Content starts

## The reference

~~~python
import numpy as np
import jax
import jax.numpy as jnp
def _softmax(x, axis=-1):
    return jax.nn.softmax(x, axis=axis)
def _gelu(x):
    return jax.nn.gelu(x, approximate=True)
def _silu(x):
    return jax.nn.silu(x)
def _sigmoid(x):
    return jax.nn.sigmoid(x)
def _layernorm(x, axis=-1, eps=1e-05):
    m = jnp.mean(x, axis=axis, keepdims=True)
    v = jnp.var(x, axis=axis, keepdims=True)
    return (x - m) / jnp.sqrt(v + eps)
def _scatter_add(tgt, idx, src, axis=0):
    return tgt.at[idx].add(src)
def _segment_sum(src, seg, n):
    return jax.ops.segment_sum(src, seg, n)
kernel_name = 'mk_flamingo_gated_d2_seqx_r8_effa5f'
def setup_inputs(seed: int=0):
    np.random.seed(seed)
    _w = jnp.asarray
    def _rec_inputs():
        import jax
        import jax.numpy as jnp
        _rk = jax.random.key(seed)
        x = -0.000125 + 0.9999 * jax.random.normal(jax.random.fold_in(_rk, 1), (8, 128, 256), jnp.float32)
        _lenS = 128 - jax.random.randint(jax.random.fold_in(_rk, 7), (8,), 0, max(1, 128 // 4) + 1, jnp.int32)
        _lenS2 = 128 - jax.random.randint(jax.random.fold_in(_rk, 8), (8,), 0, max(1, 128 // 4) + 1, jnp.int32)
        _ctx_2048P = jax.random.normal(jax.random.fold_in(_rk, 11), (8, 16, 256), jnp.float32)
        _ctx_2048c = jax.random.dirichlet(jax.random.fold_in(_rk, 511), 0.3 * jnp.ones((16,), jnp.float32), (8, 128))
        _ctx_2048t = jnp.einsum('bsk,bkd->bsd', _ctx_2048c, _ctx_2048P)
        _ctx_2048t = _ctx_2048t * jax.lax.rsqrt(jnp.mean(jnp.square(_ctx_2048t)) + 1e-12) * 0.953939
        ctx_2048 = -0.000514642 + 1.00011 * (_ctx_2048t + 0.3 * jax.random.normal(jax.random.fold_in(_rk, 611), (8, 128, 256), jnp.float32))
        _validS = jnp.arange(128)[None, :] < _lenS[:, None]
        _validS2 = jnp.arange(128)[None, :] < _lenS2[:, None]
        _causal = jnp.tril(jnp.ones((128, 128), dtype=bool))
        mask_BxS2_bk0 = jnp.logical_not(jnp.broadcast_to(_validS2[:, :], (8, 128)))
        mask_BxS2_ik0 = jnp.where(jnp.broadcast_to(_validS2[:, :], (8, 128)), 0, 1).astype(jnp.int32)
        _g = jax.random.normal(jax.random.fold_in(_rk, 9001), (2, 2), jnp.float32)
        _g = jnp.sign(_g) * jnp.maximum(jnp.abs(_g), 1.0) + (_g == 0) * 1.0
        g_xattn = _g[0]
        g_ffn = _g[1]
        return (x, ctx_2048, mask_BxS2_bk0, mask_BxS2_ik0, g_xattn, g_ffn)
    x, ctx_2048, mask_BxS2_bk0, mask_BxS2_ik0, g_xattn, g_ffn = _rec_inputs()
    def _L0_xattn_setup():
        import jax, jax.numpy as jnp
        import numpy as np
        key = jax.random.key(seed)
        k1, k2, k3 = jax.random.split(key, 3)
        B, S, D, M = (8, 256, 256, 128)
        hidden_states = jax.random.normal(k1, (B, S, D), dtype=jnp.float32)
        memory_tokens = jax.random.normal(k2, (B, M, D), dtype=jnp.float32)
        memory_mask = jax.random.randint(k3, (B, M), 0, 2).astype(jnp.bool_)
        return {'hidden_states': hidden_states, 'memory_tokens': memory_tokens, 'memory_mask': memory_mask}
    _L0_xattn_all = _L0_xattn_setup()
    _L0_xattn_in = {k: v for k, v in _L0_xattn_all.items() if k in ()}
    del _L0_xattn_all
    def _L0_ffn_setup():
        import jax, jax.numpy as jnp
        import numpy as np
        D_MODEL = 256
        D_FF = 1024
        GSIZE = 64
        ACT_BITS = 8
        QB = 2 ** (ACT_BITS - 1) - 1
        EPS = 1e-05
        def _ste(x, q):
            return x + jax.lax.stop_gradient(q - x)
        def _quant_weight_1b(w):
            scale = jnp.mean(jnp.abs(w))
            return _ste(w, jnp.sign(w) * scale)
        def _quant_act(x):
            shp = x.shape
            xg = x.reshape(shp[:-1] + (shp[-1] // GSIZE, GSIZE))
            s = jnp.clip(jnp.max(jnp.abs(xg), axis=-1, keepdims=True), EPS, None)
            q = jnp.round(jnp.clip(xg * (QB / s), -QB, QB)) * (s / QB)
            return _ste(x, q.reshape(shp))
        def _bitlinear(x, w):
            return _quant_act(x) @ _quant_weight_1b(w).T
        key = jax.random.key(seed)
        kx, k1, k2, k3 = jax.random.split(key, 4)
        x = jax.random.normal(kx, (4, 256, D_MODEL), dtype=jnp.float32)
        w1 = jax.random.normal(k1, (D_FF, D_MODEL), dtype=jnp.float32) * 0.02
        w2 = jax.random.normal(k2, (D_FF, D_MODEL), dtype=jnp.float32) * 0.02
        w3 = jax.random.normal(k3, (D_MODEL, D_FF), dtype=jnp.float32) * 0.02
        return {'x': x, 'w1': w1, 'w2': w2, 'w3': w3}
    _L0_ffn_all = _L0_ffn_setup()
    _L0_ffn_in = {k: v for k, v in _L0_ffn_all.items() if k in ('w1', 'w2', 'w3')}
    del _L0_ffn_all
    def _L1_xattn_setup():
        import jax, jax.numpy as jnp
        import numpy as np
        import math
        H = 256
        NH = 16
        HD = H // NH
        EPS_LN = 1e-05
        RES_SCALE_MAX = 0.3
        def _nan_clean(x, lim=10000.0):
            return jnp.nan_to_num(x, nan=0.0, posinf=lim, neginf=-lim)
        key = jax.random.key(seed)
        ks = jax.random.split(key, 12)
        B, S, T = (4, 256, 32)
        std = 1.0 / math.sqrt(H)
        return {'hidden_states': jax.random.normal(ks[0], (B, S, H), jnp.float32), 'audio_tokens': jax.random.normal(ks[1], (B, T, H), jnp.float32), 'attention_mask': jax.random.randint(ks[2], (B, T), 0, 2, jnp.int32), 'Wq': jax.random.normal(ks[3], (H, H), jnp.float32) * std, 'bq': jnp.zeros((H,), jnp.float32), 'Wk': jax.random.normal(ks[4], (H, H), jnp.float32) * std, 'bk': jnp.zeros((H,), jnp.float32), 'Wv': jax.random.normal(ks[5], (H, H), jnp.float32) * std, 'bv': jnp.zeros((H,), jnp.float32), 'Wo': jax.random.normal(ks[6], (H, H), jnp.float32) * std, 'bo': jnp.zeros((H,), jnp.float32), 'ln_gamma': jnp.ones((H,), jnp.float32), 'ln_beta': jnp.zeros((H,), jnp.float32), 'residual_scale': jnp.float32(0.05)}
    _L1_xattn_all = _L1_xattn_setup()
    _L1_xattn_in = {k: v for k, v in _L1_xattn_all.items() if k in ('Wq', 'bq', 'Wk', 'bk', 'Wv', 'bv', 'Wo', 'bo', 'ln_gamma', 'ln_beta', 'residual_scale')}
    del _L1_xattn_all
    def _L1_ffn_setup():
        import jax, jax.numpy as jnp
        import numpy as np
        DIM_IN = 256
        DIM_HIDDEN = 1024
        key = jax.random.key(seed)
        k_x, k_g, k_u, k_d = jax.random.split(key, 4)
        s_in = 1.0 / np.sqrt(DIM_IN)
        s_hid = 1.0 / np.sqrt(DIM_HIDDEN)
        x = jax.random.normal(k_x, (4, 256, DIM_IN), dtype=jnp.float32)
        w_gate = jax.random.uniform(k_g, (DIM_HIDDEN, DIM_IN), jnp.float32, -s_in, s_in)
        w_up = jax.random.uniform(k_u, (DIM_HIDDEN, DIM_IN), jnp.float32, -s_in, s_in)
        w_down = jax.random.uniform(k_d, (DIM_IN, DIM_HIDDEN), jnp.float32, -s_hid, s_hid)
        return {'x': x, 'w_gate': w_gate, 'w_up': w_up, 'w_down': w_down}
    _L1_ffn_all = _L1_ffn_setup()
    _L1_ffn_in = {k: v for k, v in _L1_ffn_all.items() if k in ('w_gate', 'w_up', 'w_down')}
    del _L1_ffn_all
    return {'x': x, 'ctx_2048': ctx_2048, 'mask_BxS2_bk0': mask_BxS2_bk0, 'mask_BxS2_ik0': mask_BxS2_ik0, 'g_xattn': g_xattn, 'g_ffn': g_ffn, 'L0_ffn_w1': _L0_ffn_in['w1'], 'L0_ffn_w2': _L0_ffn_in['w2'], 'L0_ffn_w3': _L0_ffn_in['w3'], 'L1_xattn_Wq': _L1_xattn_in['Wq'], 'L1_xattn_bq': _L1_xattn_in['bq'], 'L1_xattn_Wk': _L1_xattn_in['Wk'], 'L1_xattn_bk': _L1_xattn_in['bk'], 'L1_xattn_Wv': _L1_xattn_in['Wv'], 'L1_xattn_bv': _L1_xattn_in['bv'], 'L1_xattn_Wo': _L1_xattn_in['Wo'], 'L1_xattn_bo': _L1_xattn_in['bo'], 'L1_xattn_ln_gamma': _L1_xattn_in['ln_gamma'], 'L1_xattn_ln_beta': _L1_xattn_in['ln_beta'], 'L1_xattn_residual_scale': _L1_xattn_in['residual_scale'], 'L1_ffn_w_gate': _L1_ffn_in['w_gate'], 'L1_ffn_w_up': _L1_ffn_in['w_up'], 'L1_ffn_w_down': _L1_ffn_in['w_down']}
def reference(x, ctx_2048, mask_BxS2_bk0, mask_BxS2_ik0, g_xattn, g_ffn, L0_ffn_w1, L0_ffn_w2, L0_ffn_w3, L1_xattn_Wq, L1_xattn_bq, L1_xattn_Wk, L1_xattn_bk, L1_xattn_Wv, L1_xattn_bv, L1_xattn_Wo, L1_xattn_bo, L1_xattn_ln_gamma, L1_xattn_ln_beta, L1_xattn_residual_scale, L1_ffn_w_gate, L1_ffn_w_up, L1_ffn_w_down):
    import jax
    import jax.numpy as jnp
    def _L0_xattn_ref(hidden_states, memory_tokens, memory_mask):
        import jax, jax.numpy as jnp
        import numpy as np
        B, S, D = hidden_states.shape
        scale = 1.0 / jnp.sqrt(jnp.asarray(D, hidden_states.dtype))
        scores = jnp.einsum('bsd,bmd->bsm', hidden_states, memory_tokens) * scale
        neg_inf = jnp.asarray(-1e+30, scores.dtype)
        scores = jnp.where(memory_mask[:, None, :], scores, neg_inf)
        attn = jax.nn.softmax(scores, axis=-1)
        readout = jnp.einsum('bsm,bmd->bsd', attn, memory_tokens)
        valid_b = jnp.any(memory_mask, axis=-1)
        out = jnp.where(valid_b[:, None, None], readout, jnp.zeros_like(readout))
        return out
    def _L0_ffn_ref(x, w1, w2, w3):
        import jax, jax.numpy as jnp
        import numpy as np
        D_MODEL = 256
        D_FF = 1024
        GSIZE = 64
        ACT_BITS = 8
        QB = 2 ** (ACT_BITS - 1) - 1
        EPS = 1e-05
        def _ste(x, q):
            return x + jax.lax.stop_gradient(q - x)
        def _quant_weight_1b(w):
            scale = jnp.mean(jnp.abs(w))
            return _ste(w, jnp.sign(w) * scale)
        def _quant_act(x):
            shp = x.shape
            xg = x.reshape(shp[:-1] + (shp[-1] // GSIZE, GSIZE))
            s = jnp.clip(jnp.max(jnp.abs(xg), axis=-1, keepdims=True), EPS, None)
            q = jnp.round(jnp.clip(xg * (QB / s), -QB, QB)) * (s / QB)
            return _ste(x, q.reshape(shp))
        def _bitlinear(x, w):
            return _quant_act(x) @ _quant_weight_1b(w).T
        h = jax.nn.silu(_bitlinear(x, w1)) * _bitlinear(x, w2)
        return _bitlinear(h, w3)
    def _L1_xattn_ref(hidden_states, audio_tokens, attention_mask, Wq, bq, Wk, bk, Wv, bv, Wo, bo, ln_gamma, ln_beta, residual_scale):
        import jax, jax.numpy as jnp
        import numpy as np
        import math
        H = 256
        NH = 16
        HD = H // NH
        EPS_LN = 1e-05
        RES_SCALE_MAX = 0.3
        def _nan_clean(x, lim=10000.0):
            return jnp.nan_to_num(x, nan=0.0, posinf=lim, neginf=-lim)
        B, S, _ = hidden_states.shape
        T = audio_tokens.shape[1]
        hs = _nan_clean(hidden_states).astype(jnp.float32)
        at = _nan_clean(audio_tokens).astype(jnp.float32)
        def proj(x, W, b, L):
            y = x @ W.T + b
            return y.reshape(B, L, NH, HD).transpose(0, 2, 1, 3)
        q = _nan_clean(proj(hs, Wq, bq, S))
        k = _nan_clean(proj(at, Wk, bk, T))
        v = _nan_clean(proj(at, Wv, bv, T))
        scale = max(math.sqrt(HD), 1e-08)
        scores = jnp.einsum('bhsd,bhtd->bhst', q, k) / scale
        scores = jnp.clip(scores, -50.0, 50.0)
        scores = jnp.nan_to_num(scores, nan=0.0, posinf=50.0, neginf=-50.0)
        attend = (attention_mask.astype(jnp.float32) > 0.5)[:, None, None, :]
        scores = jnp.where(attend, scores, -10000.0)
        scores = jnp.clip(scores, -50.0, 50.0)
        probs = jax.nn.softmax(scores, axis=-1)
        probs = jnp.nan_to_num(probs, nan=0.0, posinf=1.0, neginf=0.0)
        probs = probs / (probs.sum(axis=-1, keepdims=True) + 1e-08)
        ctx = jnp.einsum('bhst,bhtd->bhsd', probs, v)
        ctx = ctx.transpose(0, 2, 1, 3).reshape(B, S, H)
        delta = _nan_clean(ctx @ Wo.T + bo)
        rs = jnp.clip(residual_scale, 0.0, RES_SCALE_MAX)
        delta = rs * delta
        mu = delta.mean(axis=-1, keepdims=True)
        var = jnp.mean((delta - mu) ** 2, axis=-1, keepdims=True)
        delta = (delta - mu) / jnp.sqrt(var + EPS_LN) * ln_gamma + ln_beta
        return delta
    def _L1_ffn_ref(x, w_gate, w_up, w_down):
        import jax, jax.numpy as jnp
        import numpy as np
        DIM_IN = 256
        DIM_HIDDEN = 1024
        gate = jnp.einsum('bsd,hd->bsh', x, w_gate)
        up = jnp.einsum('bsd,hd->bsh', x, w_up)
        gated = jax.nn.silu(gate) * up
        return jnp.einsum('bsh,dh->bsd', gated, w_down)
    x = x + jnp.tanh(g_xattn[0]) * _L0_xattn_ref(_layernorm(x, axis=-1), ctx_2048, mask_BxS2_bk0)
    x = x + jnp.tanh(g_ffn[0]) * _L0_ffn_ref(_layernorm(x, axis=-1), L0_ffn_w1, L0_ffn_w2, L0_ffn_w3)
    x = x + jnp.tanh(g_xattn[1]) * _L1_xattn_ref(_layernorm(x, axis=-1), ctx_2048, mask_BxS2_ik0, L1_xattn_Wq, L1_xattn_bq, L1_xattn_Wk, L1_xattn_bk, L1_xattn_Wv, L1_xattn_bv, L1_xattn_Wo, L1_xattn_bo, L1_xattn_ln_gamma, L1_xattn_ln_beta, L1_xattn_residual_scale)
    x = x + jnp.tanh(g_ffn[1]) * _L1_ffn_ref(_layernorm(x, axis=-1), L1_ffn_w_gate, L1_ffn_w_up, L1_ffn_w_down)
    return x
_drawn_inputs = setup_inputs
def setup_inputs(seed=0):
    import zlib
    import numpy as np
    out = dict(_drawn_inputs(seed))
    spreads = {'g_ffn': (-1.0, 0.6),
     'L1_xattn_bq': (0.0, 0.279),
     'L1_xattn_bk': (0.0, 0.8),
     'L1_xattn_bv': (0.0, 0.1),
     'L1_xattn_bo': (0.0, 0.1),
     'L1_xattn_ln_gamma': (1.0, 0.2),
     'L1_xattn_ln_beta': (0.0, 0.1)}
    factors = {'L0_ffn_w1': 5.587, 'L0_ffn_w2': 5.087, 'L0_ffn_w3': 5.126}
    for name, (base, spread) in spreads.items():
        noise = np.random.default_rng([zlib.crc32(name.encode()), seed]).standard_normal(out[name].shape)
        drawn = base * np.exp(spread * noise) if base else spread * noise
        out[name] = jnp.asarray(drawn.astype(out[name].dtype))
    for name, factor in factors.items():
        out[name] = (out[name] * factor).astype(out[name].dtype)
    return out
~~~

Content ends

Task to complete:
Count lines above with the word "transpose". Give the number only.

Solution for this problem:
2